Vuelvo, pues, a la pregunta inicial, que inicia la novela y que inicia esta reflexión: ¿una novela sin ficción? ¿No es la ficción, precisamente, lo que define genuinamente a la novela? Una novela sin ficción sería como decir una noticia periodística sin verdad o un debate sin argumentos: ¿no derivaría ello en la muerte del periodismo y de la retórica? De hecho, las fakes news colocan, en la picota de la postverdad, al oficio periodístico en pleno, nada menos que eso. Y, de hecho, en el debate público las emociones han venido a sustituir a la razón, lo que pone en jaque no ya al debate, sino incluso a algo más cercano: el diálogo cotidiano. Turbio destino el de nuestras democracias si los medios informativos no pueden ejercer el control sobre la política y se extermina la posibilidad del debate de ideas.
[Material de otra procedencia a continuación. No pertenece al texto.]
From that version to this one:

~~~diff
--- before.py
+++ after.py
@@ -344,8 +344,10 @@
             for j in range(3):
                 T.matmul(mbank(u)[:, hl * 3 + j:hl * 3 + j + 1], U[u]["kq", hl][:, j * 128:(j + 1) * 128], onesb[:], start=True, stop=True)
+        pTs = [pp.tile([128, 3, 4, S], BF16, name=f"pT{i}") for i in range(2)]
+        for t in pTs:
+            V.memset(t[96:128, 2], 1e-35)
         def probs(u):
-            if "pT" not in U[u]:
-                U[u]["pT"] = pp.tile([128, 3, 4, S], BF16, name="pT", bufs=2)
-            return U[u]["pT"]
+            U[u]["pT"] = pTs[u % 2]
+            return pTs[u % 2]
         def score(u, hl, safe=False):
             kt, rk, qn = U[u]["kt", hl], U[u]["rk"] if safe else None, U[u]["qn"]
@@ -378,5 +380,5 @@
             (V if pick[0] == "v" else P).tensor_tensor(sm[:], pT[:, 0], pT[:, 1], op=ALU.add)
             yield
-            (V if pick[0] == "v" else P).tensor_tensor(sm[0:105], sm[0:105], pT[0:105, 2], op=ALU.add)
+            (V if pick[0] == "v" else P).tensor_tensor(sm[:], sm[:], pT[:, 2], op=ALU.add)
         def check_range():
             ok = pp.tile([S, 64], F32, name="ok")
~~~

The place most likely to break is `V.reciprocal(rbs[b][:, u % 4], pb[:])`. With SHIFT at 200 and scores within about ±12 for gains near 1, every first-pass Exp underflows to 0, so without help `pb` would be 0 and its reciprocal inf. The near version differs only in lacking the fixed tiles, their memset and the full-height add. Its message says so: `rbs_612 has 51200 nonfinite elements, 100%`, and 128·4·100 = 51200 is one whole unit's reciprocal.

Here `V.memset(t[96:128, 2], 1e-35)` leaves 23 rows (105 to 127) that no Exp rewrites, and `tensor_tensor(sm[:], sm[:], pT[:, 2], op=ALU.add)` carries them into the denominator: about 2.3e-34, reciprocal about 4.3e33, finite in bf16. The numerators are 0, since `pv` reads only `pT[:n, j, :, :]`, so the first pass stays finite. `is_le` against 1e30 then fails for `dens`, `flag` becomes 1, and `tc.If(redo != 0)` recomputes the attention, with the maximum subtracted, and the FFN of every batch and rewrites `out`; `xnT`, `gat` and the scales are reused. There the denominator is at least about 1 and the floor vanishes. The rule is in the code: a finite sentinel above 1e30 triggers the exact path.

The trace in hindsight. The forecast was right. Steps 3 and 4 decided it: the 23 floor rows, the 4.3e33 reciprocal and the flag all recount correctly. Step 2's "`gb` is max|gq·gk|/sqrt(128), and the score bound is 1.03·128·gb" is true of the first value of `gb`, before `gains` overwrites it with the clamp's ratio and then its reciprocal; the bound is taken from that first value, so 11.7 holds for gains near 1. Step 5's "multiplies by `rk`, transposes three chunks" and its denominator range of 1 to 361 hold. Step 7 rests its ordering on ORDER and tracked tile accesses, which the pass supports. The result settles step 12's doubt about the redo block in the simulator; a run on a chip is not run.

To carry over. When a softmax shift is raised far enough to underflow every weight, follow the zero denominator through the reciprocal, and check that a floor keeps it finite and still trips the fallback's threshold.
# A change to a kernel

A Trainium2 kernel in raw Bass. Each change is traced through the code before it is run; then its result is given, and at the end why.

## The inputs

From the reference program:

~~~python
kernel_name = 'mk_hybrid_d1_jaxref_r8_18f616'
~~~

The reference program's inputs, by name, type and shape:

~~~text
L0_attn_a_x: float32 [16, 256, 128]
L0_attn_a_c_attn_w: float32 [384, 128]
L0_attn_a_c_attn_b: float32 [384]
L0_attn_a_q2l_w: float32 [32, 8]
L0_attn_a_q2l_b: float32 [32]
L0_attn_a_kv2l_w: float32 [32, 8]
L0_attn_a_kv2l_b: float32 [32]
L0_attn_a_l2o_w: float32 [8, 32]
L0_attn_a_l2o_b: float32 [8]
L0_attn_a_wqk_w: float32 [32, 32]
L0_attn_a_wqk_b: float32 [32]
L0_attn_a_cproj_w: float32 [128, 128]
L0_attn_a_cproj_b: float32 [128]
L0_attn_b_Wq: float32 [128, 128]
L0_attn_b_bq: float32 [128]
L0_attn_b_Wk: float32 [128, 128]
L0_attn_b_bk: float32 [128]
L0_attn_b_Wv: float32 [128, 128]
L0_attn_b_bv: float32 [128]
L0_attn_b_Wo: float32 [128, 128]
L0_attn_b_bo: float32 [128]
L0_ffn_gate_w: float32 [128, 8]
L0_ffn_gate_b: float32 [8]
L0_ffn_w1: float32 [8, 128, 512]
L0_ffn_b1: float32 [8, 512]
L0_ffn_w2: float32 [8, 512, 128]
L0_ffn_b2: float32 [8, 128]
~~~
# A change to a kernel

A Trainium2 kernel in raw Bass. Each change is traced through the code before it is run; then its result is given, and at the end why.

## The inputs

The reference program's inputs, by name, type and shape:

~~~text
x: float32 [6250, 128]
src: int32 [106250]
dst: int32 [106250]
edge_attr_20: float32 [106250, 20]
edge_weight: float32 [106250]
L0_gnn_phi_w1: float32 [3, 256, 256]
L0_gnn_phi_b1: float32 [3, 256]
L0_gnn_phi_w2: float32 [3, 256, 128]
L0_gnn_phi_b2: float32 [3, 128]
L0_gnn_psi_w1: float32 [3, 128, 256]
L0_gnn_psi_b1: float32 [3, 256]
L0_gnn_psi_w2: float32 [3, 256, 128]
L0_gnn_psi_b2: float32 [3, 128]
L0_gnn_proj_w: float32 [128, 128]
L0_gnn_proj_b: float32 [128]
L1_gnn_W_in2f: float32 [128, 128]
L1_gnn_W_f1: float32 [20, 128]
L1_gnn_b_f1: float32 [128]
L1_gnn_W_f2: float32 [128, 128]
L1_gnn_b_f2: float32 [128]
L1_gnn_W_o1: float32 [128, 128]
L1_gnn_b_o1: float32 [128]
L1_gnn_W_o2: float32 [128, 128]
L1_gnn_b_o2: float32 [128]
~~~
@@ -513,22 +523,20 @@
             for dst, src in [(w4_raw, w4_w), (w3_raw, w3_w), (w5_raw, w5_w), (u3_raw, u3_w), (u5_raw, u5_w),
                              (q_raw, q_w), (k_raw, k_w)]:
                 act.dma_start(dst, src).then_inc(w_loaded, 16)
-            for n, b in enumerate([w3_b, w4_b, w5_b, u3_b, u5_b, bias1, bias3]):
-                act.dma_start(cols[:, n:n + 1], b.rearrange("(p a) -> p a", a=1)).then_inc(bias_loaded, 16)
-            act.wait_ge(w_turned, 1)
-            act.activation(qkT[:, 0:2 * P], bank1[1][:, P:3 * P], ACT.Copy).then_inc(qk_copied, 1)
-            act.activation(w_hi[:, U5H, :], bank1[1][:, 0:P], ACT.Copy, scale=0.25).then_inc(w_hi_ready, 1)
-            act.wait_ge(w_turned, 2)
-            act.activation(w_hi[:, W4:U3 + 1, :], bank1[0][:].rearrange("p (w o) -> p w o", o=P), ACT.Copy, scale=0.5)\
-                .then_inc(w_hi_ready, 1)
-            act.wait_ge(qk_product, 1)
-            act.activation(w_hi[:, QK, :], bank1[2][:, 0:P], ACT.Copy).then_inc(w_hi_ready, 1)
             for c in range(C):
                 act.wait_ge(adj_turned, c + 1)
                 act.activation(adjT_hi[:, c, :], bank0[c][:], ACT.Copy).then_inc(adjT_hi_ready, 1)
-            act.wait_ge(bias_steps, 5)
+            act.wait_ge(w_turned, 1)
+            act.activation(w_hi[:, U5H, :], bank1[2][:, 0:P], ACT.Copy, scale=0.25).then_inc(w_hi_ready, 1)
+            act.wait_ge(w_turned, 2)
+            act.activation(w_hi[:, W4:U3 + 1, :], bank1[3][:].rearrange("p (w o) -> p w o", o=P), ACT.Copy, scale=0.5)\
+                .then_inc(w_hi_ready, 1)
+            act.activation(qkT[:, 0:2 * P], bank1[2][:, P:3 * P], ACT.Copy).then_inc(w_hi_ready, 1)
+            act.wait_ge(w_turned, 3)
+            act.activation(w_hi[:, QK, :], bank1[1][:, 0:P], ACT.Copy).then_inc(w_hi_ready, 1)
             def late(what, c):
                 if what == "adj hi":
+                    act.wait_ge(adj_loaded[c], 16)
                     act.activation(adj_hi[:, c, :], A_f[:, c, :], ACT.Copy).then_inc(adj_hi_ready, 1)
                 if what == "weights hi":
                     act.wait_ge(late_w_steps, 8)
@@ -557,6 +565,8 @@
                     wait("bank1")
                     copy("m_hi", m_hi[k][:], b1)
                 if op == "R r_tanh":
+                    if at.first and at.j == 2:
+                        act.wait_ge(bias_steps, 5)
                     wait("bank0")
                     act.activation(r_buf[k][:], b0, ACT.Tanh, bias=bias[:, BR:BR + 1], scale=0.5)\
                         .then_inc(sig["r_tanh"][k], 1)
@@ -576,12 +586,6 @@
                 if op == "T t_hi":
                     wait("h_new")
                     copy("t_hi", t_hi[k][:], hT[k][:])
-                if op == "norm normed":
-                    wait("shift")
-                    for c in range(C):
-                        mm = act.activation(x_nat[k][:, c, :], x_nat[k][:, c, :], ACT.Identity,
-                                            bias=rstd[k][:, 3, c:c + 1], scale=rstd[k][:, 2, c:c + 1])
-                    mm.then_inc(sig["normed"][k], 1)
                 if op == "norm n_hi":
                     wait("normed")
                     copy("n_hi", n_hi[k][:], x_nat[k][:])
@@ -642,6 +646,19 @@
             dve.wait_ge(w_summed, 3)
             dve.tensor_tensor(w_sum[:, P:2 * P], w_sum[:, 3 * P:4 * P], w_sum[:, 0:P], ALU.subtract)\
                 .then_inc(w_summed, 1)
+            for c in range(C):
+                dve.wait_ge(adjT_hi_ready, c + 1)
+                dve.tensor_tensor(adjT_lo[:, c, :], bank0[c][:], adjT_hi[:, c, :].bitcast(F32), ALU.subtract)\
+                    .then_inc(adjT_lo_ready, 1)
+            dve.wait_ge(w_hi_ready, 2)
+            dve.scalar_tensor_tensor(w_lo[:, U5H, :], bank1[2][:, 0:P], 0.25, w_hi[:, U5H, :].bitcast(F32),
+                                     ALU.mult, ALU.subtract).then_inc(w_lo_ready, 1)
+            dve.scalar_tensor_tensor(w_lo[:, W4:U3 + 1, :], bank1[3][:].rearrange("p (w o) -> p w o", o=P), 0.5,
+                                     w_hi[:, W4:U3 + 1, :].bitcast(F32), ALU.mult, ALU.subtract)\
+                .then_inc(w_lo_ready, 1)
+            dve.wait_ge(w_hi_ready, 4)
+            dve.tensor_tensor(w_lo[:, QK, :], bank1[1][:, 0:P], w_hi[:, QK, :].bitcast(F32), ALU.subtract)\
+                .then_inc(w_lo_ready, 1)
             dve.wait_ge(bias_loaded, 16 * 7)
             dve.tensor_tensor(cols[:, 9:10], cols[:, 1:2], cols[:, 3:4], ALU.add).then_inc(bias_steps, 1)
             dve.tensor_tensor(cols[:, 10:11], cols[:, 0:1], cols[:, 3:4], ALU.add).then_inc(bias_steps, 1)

¿De qué está hecha la novela, toda novela? Sin duda, de palabras. Es lo que de forma más palpable distingue a la realidad de la ficción. Pero asimismo el manejo del tiempo, que en una relación novelística no tiene por qué ceñirse a la cronología de los hechos. Es lo que sucede, sin ir más lejos, en Una novela criminal, donde las analepsis y prolepsis se suceden, idas y venidas propias de la trama narrativa. Desde luego, la verosimilitud: porque una buena novela es una novela bien compuesta, quiere decirse verosímil, creíble. Una herramienta que no duda en usar Volpi en su indagación de la verdad del caso Cassez-Vallarta, sucedido en 2005: “Si bien me esforcé por contrastar y confirmar los testimonios contradictorios, muchas veces no me quedó otra salida que decantarme por la versión que juzgué más verosímil”, declara el escritor. Y, por último, como nos recuerda Carlos Fuentes, la imaginación, a la que, como no podía ser menos, recurre Volpi, según él mismo confiesa: “Para llenar los incontables vacíos o lagunas, en ocasiones me arriesgué a conjeturar –a imaginar– escenas o situaciones que carecen de sustento en documentos, pruebas o testimonios oficiales: cuando así ocurre, lo asiento de manera explícita”.

Pero, ¿acaso era necesaria esa “Advertencia” inicial donde el autor pareciera estar excusándose ante el lector por escribir una novela? ¿Es que el lector, con siglos a cuesta de lectura, por mucho que se le advierta no va a tomar Una novela criminal como lo que es, inscrito como está el género en el título mismo? Lo dijo Lakoff, y antes de Lakoff muchos otros, pero es de una lógica primaria: basta decir “no pienses en un elefante” para que no nos podamos quitar de encima el elefante. Intuyo –a menos que se trate todo de una ironía que se me escapa, o de un juego posmoderno: pero no lo creo– que Volpi ha querido resaltar de una manera exagerada, histriónica, el hecho de aclararle al lector que esta novela no es una invención, que es cosa seria, pues al autor le ha llevado tres largos años hacer acopio de toda la documentación, leerla, estudiarla, cotejarla, interrogarla. De manera que, parece, era importante para el escritor mexicano “evitar –como él mismo recalca en la ‘Advertencia’– que una ficción elaborada por mí pudiera ser confundida con las ficciones tramadas por las autoridades”.

Porque, eso sí es cierto, si bien no hay “novela sin ficción”, sí que las ficciones campan, hoy más que nunca, fuera de la novela: en los medios públicos y privados, en los discursos políticos, incluso en los libros de historia. Por no hablar de las redes sociales, convertidas en grandes almacenes de dudosas noticias, y más que noticias, rumores de todo pelaje. En sus ficciones distópicas, George Orwell previó, en la primera mitad del siglo pasado, que el uso perverso de la información, es decir la malversación de la verdad, sería la próxima gran tiranía. Y acertó con creces, alcanzando con la vista al siglo XXI.

 

Aníbal Salazar Anglada

Profesor del Máster en Estudios Avanzados en Literatura Española e Hispanoamericana de UNIBA.